# Simple Harmonic Motion of a Block on a Spring

1. Feb 7, 2010

### Neodudeman

1. The problem statement, all variables and given/known data
There's a block attached to a spring on a frictionless surface that oscillates back and forth. (Assume no damping).
At t=0, the potential energy in the spring is 25% of the maximum potential energy.
Kinetic energy decreases with time at t=0, and at t=2, the kinetic energy becomes 0 for the first time.

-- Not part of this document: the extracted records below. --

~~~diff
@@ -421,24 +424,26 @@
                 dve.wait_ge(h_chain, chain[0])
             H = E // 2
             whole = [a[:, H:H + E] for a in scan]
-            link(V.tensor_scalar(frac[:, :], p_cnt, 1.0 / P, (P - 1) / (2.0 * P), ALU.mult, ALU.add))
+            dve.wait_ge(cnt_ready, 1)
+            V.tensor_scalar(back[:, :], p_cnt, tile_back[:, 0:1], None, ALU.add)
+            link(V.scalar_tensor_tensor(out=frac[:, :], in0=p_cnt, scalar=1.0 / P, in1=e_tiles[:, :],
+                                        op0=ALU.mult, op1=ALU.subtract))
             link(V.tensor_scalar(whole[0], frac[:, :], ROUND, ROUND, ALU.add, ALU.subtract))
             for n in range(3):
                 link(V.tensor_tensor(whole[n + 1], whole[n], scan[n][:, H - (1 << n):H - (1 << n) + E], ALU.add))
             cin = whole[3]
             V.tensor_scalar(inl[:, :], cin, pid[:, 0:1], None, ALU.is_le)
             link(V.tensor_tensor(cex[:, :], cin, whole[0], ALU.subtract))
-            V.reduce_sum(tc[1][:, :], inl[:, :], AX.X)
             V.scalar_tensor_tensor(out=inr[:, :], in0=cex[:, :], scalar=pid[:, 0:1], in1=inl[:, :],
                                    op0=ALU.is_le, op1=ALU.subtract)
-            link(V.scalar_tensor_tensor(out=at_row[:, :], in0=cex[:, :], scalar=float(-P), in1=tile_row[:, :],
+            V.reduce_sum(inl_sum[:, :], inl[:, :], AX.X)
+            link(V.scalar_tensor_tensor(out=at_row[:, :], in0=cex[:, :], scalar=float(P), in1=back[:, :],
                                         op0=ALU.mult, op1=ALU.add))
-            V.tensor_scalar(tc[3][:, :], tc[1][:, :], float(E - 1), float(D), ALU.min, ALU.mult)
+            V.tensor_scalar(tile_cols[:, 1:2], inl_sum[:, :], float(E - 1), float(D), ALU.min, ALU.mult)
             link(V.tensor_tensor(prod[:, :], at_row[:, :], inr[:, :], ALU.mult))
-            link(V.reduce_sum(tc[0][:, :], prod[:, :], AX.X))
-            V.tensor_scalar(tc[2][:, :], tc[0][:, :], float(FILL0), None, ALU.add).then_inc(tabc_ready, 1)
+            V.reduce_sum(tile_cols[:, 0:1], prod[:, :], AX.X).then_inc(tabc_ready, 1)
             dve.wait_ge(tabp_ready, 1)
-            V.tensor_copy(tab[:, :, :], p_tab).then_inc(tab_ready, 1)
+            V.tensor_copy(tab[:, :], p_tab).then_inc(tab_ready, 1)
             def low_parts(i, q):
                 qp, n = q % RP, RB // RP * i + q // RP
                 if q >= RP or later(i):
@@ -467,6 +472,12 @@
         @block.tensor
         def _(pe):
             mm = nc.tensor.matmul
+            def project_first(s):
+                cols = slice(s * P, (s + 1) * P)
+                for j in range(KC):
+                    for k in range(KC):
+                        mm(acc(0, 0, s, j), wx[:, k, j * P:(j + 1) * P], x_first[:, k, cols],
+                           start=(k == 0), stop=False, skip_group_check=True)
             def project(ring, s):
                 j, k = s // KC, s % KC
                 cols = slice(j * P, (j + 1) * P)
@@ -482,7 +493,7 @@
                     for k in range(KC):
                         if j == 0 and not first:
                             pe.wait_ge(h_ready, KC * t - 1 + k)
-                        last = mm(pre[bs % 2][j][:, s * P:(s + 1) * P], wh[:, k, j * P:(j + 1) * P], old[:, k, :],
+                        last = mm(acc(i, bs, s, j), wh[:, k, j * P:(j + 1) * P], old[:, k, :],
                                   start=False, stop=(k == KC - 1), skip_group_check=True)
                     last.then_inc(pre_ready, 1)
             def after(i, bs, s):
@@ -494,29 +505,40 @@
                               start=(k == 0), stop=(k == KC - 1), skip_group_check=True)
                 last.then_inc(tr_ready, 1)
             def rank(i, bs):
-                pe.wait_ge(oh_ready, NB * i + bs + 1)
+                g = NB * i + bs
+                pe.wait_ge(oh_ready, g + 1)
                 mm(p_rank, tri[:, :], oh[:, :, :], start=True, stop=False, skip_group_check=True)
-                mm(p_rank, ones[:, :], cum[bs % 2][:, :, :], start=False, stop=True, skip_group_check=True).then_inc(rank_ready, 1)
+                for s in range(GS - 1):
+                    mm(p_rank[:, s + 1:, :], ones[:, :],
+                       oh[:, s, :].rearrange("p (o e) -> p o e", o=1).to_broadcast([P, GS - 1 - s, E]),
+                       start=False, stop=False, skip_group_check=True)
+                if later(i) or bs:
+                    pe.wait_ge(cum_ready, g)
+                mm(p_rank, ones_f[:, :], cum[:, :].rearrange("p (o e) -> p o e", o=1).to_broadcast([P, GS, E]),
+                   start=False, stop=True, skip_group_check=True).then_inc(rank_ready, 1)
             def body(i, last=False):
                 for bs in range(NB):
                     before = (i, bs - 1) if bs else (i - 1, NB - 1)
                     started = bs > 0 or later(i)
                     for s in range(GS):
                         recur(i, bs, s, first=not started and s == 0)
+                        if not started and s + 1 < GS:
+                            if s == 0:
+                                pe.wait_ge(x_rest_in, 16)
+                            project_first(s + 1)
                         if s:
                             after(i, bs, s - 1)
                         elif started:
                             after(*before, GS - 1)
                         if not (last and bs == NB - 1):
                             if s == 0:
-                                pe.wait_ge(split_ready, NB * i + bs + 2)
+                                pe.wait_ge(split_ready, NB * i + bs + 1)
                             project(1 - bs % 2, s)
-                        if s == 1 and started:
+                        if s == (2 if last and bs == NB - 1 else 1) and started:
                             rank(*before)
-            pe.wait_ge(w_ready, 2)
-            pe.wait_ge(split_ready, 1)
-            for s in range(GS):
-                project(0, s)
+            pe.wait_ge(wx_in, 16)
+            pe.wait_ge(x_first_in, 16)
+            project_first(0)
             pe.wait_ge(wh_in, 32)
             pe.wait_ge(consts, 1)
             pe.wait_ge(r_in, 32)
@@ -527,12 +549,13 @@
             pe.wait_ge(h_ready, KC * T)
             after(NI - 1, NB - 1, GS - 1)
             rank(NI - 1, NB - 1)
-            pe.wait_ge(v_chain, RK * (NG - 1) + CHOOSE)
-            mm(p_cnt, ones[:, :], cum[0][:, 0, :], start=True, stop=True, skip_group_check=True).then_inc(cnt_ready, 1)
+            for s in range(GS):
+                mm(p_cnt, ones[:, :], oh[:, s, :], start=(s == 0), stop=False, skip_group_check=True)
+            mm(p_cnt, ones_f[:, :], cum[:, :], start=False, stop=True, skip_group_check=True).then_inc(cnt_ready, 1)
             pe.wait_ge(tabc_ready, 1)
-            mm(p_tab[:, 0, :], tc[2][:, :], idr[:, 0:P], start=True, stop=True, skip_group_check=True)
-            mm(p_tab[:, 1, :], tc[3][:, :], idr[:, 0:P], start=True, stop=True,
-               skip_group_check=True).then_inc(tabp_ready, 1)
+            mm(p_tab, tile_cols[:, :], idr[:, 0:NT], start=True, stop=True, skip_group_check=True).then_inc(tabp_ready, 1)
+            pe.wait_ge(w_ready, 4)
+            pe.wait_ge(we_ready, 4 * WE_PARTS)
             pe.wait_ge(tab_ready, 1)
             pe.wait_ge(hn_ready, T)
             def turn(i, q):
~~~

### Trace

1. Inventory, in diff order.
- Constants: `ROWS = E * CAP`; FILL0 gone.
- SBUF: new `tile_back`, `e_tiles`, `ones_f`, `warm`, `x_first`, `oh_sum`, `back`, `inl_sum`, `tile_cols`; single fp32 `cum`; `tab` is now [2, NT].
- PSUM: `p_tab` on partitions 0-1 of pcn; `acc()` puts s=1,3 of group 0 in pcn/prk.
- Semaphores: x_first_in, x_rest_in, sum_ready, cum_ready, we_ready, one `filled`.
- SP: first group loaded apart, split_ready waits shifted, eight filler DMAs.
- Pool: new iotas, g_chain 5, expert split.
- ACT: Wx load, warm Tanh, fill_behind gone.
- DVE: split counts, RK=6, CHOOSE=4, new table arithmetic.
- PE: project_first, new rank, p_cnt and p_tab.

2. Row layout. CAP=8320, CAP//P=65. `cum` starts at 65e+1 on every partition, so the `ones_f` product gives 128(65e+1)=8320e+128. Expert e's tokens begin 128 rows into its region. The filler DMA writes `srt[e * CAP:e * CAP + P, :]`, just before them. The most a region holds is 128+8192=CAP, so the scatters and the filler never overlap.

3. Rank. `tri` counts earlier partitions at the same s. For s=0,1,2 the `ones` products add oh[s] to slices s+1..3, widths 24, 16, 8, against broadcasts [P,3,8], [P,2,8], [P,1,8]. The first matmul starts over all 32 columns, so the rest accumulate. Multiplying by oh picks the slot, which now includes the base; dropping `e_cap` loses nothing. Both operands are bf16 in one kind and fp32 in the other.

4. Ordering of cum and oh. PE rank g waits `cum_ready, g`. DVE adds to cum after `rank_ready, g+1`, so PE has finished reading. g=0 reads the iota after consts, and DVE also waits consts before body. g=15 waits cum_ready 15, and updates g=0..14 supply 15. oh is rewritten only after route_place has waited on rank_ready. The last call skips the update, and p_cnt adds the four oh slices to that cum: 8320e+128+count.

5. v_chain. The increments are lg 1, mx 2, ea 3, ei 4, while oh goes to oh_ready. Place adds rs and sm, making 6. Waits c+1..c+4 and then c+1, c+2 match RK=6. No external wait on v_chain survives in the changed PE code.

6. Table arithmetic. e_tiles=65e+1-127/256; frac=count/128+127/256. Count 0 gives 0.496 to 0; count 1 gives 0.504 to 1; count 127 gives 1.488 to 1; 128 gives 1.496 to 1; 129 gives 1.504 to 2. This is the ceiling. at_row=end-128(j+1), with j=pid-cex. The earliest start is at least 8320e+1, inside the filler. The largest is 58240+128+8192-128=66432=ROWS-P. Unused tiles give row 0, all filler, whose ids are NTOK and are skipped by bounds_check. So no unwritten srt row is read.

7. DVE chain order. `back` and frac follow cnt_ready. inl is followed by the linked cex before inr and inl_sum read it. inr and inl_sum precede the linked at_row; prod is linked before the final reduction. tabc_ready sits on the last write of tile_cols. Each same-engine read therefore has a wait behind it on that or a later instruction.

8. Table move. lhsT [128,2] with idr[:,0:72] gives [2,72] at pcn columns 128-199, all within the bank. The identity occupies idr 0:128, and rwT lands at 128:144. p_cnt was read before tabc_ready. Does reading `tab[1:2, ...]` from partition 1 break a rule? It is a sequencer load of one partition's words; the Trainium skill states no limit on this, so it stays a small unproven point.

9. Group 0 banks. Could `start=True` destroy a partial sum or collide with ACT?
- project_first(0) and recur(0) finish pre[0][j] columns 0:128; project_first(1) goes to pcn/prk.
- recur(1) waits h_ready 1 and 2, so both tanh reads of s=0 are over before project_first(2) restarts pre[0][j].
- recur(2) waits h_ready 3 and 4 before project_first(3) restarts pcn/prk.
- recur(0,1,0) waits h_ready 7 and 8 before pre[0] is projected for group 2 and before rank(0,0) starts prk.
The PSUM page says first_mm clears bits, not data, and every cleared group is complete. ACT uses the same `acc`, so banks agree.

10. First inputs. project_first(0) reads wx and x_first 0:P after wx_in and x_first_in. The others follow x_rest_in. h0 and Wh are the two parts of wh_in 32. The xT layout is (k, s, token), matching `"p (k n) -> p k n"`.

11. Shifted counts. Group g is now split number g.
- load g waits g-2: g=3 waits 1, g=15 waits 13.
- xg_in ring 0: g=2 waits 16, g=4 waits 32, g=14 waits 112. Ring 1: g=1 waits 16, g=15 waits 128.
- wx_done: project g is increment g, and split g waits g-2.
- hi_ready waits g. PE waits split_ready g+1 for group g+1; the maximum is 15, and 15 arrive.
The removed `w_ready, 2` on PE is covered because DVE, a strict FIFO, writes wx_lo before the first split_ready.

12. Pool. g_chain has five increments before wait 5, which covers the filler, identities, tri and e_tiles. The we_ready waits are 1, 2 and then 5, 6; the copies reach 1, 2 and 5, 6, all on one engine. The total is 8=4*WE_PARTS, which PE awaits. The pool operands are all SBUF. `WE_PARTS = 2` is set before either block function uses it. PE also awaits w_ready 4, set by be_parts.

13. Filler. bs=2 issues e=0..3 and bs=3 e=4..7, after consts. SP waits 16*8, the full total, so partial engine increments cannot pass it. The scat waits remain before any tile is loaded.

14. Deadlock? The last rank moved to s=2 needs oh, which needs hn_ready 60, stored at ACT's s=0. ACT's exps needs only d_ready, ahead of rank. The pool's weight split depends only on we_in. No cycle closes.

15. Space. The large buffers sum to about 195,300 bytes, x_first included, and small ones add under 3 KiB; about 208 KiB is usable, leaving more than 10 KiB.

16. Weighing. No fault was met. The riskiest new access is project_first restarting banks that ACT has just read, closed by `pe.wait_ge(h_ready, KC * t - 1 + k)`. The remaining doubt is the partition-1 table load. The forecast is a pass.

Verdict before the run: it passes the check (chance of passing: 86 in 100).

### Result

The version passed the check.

Determine the frequency of this motion.

2. Relevant equations
$$\frac{1}{2}$$mv2 + $$\frac{1}{2}$$kx2 = Enet
x(t) = Acos($$\omega$$*t+$$\phi$$o)

3. The attempt at a solution
Ok. In order to get Frequency, we need the Period. To get the period, we solve for $$\omega$$ by using the position function.
To use the position function, we must first find $$\phi$$.

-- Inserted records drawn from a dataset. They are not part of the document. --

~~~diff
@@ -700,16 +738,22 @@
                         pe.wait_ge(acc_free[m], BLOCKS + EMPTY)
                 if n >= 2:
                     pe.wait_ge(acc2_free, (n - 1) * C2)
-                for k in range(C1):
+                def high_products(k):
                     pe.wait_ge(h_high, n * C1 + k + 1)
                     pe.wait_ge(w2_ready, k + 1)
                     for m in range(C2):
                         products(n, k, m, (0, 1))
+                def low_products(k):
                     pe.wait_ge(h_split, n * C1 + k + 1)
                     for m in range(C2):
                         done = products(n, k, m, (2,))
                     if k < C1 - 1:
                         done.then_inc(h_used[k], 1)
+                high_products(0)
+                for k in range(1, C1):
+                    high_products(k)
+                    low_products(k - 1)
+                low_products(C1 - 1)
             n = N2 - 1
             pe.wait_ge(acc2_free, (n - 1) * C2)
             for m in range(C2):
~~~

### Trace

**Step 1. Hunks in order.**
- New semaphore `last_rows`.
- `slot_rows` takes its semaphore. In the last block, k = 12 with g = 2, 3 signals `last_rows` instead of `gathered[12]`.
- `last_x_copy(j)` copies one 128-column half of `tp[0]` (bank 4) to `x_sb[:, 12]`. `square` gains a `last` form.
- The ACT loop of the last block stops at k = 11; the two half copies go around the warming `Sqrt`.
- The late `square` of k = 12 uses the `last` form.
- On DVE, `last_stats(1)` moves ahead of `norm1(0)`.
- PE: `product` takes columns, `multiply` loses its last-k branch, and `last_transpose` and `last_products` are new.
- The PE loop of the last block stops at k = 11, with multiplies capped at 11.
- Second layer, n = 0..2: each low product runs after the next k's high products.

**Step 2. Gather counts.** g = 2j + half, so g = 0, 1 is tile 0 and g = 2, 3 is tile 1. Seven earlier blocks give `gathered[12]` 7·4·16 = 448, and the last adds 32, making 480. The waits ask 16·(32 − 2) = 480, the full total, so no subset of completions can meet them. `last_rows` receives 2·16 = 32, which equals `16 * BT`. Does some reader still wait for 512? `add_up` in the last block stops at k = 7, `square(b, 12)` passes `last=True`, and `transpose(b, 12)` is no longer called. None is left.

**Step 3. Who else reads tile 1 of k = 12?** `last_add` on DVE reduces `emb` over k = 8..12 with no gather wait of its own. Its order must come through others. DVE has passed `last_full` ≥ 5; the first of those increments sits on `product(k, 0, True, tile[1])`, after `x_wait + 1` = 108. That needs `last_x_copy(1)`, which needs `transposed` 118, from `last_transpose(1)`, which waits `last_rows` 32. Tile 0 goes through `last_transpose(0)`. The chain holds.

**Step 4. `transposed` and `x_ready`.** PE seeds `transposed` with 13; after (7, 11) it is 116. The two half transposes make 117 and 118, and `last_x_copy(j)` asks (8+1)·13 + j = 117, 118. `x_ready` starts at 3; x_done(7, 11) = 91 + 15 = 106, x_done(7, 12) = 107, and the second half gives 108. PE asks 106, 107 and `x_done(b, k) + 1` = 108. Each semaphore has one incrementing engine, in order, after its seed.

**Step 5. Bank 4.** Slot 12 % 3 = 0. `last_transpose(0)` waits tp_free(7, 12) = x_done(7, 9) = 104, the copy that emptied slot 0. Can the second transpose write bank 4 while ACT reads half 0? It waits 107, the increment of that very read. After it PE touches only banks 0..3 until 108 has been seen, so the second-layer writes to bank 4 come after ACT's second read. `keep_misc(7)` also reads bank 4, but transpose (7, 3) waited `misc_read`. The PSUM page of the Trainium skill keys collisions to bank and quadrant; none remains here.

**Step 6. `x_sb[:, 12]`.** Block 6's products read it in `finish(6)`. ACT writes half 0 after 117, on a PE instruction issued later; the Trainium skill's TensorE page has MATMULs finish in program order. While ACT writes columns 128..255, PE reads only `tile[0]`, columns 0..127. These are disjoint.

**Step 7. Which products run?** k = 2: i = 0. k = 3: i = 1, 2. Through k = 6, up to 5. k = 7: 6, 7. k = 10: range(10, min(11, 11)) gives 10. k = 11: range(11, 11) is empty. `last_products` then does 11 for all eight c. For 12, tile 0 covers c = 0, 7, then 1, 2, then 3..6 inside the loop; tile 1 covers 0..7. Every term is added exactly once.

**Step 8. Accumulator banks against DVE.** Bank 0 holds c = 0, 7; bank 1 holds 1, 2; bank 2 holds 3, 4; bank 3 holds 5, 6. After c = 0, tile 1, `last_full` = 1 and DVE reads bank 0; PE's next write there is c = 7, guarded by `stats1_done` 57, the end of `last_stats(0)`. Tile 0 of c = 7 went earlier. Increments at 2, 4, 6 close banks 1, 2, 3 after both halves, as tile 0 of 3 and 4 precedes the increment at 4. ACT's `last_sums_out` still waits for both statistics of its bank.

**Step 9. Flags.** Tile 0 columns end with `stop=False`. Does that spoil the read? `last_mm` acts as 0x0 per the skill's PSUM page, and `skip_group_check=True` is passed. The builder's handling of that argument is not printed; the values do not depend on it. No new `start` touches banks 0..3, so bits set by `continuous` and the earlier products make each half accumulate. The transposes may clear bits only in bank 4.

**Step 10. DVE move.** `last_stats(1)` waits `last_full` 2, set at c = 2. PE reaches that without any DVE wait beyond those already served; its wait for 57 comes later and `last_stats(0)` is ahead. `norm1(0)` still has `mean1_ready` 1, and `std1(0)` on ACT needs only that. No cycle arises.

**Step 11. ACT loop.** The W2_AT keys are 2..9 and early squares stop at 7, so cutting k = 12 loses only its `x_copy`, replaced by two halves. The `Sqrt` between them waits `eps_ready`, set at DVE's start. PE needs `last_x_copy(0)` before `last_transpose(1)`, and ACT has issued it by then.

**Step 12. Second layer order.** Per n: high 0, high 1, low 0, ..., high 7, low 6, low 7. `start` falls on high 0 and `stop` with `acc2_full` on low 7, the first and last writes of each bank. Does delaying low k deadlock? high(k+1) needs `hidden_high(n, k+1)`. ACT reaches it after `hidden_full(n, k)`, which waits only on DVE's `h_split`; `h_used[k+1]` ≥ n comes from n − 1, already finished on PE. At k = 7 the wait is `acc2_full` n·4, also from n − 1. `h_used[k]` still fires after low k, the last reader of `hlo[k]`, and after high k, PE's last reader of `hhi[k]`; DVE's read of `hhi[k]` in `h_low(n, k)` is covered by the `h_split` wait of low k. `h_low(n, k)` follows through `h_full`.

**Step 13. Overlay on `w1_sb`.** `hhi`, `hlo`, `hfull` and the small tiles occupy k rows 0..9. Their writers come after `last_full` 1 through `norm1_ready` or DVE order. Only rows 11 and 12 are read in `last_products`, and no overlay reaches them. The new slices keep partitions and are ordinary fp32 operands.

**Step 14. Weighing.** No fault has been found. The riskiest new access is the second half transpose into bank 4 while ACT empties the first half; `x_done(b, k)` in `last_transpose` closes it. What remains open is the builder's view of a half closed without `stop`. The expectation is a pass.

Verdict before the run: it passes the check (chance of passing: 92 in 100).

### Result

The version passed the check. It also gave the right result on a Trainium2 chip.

So, according to the data, at t=0, the PE is 25% of the maximum potential energy. We know that the maximum potential energy is actually equal to $$\frac{1}{2}$$kA2. Thus, 25% of the maximum potential energy is equal to $$\frac{1}{4}$$*$$\frac{1}{2}$$*kA2.
Therefore, at t=0, $$\frac{1}{4}$$*$$\frac{1}{2}$$*kA2=$$\frac{1}{2}$$kx2.

Solving for x, we get that x=$$\frac{1}{2}$$A.

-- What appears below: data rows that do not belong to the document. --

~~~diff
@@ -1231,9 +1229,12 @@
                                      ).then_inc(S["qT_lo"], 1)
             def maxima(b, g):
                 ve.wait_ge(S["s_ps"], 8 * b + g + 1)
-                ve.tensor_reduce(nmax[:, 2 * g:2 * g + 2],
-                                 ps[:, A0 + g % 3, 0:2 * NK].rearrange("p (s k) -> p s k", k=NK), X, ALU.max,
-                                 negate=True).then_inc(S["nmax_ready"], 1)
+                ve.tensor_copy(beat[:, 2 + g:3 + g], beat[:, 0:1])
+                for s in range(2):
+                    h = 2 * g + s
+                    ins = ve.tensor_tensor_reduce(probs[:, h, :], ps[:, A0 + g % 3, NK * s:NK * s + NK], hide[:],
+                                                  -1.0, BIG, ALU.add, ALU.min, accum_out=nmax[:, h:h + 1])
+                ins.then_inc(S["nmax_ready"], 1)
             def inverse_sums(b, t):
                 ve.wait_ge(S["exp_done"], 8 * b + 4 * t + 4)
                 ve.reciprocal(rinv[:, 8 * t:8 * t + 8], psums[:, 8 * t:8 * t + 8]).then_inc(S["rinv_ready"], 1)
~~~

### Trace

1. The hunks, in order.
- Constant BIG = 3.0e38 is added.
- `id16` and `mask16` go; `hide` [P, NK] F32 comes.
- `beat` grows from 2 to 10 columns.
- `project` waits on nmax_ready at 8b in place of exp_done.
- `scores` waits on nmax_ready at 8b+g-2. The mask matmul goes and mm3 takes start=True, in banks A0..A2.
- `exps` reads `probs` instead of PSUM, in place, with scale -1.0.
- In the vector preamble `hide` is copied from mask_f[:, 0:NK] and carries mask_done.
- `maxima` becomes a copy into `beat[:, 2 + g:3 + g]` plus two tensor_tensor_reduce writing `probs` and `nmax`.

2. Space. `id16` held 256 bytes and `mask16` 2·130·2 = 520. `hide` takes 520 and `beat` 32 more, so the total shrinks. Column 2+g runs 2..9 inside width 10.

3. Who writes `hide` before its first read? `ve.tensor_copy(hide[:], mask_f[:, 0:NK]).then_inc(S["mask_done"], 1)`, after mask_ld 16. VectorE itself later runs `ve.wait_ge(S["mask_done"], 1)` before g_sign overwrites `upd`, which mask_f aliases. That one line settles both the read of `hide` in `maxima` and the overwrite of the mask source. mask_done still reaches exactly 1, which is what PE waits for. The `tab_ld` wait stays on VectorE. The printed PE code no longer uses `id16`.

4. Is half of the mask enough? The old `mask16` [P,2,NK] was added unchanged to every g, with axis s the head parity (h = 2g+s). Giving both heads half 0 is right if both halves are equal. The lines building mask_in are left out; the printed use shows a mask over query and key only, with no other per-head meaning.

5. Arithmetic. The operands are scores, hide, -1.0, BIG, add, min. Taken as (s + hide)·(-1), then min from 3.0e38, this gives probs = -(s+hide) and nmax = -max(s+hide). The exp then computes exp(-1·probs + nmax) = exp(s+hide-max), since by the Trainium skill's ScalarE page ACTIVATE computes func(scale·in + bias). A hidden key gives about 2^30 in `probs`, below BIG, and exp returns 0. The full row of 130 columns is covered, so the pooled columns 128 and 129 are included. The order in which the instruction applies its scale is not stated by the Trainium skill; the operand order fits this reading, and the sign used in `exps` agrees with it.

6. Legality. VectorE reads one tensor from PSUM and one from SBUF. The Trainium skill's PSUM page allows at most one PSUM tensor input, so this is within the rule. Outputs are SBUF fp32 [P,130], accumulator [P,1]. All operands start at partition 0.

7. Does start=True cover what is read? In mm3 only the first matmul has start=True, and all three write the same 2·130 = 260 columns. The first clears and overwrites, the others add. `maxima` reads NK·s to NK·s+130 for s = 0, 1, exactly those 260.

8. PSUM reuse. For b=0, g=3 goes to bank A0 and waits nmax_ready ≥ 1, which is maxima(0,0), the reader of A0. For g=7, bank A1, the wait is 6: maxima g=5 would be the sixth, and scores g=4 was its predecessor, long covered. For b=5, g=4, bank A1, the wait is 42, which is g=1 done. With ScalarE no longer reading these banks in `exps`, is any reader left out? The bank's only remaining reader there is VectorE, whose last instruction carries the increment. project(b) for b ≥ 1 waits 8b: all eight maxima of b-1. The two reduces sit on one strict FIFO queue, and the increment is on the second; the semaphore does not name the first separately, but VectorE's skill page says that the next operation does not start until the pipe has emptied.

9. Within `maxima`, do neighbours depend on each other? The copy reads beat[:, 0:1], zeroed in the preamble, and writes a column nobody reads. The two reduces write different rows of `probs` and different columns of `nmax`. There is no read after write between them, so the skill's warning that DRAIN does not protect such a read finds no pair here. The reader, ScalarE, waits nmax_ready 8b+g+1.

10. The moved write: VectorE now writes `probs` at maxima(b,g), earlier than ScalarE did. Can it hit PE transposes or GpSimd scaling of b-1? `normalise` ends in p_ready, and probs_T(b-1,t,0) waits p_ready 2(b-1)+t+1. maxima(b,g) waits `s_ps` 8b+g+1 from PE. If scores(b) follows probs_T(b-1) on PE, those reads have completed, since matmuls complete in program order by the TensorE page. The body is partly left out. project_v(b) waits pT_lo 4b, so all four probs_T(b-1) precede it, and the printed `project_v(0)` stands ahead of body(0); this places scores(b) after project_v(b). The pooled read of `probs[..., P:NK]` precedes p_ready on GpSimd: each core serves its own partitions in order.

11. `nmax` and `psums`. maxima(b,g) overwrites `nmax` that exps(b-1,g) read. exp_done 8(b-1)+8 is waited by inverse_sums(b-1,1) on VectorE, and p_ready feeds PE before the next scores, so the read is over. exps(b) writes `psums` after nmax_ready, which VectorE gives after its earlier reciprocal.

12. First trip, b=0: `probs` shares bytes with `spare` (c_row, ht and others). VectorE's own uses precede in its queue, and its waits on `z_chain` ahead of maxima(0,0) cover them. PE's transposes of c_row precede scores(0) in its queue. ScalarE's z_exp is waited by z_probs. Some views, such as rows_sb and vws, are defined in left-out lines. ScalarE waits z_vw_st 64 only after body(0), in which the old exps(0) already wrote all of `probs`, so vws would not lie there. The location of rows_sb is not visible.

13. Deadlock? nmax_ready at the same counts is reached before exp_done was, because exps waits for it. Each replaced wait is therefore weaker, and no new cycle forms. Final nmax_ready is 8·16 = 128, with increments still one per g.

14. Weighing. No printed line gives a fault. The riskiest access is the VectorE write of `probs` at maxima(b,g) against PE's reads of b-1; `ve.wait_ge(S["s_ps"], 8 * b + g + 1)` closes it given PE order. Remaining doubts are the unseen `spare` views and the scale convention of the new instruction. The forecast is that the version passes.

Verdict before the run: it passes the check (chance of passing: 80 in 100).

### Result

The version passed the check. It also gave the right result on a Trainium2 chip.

Putting that into the position function,
@t=0
$$\frac{1}{2}$$A=Acos($$\omega$$*0+$$\phi$$)
$$\frac{1}{2}$$=cos($$\phi$$)
acos($$\frac{1}{2}$$=$$\phi$$)

$$\phi$$=$$\pi$$/3

Now, solving for $$\omega$$ and the period.

And this is where I have a problem...

x(t)=A*cos($$\omega$$*t+$$\phi$$)
At t=2, the potential energy is max, meaning the kinetic energy is 0. Thus, the position x is equal to the amplitude A.

A=A*cos($$\omega$$*2+$$\pi$$/3)
Divide by A, and $$\omega$$ = 2$$\pi$$/T
1=cos(4$$\pi$$/T+$$\pi$$/3)
Acos(1) = 0
0 = 4$$\pi$$/T+$$\pi$$/3
Subtracting by $$\pi$$/3
-$$\pi$$/3 = 4$$\pi$$/T
-1/3=4/T
This gives us:
T=-12

Which, I'm 90% sure, we cannot have.
A negative period gives a negative frequency. Where did I mess up in this problem? :/

2. Feb 7, 2010

### thebigstar25

I had a look at your solution .. maybe I cant be helpful .. but you know that cos(60)=cos(-60)=0.5 .. if you use the -60 instead of 60 (pi/3) you will end up with the right sign , since it is impossible (100%) to have a negative frequency or period they alwaye positive ..

3. Feb 7, 2010

### Neodudeman

I think, expanding from this idea, it's possible to use, instead of
0=4$$\pi$$/3+$$\pi$$/3
you can do
2$$\pi$$=4$$\pi$$/3+$$\pi$$/3

This gives f=5/12

With a -$$\pi$$/3, it gives a f=1/12

Which is correct then? Hmm... Maybe someone can comment on the theories behind each of these approaches?